お昼御飯は弁当を戴いたのだが、日本と同じく、ご飯と数種類のおかずが詰められた物。欧米ではまず見られない類似性に思わず嬉しくなったが、当然の事ながら、おかずは全て韓国式で、少々辛め。しかし、北米の「伝統的」ランチ、ピーナツバターのサンドイッチで昼食を取った気になるよりは余程健康的だ。

そして、夜は夜でプルゴギの鍋。更に二次会、三次会へ。三次会は夜半過ぎだというのにまたまた焼肉だ。韓国の飲食店の常として、注文した品以外にわんさかキムチの皿が並ぶ。韓国人達はこれらの野菜と肉とをバランス良くつまんでいた。古いキムチで焼肉を包んで食べると美味いんだとか、ご飯を口に含んだ後、スープの汁を流し込んで食べるのがオツなんだとか、韓国の人々は誇らしげに自国の食文化を紹介してくれた。

また、ハンジョンシク(韓定食)と呼ばれる小皿の並びまくったメニューでもてなして戴いた事もある。こういった場では「机の脚が折れるほど」皿を並べるのが礼儀らしく、その品数の多い事と言ったら!「次はこれ、次はこれ」と、好きなおかずを少しずつ、好きなだけ食べて良いのだが、とてもじゃないが全員でも食べ切れる量ではなく、場を離れる時、なんだか勿体無い、と、残ったおかずの行く末が気になってしまった。が、客が残さず平らげるほどの量しか出さないのでは、その食堂の名折れになるのだとか。

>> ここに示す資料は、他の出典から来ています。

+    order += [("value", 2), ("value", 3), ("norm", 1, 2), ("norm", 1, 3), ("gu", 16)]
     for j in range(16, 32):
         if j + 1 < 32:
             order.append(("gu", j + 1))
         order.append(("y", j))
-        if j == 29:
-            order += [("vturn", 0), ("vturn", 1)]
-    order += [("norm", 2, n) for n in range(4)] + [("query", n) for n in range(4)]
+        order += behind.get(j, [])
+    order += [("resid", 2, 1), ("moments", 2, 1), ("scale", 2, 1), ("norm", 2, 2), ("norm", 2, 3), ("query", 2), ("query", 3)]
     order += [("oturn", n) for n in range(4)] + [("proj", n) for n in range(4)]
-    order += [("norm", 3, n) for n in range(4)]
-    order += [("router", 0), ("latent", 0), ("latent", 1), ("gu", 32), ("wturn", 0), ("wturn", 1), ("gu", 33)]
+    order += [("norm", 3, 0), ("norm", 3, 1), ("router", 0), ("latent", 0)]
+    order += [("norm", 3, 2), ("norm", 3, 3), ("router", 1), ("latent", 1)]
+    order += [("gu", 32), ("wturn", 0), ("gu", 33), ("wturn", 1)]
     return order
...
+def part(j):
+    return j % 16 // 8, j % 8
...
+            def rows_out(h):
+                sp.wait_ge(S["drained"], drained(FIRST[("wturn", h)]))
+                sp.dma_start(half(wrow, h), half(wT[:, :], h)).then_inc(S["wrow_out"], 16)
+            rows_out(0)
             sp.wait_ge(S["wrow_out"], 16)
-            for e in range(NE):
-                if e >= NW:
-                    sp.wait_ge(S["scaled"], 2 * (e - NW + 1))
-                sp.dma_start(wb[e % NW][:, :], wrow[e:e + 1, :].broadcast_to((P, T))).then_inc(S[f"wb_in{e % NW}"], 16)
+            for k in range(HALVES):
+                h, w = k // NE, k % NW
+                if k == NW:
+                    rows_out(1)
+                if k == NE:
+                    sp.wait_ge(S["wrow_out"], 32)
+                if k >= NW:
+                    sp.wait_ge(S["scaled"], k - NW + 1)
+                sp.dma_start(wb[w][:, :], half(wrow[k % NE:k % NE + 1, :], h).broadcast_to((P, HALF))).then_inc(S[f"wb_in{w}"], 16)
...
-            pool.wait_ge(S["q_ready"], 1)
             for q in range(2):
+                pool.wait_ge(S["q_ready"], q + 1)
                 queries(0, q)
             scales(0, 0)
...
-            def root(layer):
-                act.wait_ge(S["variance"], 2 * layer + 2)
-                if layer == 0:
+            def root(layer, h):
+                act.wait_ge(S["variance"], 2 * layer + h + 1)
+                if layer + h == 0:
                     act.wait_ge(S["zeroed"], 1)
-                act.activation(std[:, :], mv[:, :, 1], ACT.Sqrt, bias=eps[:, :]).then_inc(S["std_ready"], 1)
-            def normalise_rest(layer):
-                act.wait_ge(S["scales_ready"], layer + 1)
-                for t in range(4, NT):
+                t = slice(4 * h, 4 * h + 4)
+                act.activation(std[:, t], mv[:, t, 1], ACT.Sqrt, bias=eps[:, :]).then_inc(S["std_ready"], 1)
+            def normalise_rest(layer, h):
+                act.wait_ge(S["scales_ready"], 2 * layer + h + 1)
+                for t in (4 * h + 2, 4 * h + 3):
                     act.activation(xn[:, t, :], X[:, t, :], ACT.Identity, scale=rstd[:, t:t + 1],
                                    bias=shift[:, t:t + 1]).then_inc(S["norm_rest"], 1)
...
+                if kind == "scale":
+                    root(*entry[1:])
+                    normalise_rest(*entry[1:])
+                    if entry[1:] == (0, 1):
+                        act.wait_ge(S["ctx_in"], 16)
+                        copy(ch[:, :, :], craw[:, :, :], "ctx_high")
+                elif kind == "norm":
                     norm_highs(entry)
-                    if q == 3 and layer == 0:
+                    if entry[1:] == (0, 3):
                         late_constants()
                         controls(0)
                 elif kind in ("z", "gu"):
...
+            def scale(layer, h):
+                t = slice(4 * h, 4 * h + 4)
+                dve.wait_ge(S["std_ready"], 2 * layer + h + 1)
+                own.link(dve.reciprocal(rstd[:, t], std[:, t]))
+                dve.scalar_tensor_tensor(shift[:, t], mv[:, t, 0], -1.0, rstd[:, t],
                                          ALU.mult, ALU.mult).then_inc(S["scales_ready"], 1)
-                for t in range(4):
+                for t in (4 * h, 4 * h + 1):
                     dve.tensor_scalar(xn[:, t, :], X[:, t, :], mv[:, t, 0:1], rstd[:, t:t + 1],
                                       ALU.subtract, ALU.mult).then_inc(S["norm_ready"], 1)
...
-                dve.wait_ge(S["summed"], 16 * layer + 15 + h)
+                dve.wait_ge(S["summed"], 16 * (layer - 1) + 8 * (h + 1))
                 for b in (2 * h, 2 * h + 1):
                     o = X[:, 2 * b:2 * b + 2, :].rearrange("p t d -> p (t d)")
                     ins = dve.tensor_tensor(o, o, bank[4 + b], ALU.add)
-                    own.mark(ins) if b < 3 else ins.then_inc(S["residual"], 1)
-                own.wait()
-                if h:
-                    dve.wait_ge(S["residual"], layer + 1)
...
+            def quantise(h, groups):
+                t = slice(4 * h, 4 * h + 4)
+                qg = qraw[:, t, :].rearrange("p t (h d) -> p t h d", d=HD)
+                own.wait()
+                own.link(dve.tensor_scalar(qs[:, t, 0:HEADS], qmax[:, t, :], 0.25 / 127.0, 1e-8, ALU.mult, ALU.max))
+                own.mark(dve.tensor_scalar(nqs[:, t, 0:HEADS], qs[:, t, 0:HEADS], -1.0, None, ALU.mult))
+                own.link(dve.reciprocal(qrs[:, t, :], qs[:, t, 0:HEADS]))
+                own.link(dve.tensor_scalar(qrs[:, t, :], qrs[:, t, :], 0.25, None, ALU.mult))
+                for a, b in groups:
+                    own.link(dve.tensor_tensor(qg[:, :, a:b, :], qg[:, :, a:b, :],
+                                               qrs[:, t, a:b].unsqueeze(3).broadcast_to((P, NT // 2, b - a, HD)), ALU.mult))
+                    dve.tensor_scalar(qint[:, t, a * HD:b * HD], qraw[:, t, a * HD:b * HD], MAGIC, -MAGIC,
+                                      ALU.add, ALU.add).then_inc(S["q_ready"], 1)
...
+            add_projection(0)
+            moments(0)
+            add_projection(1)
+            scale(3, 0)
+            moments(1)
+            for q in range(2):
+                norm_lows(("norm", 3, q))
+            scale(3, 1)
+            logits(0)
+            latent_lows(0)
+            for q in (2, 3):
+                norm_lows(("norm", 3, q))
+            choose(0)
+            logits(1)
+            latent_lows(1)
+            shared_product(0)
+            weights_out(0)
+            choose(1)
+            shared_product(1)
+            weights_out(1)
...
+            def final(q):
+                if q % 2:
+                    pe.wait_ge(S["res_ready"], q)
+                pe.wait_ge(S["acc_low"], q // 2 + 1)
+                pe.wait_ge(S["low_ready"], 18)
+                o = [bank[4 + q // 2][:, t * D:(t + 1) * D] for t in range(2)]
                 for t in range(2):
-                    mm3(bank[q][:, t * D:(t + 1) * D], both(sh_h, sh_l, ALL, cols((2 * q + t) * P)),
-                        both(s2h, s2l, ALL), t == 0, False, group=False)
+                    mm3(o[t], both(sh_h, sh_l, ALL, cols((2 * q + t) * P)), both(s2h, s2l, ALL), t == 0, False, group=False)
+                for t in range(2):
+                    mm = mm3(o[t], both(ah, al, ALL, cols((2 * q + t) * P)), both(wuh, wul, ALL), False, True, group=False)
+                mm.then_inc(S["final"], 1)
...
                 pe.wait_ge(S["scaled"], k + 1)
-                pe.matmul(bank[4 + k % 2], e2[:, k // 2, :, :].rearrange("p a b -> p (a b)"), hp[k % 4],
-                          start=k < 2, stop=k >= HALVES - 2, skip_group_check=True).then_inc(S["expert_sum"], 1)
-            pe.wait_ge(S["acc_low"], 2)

そんなこんなで韓国滞在中は韓国料理しか食べなかった。それには筆者が客人であったという事も関係していたかもしれないが、それにしても韓国人の韓国食との密着ぶりは日本における日本食へのそれとは比較にならないほど濃厚だ。彼らが外国の地であれほどキムチを恋しがっていたのにはこんな背景があったのだ、と思い当たった次第である。

ところで、この韓国旅行の直後にやはりマジック絡みでオランダへ行ったのだが、そこでまた韓国人の知人と再会する。日本人よりも団結意識の強い彼らは、常に群れ固まり、そして揃って深夜のキムチパーティーに出掛けて行った。オランダでキムチ!?なんとオランダにもキムチ工場があるという!!!韓国人のキムチパワーは侮れない!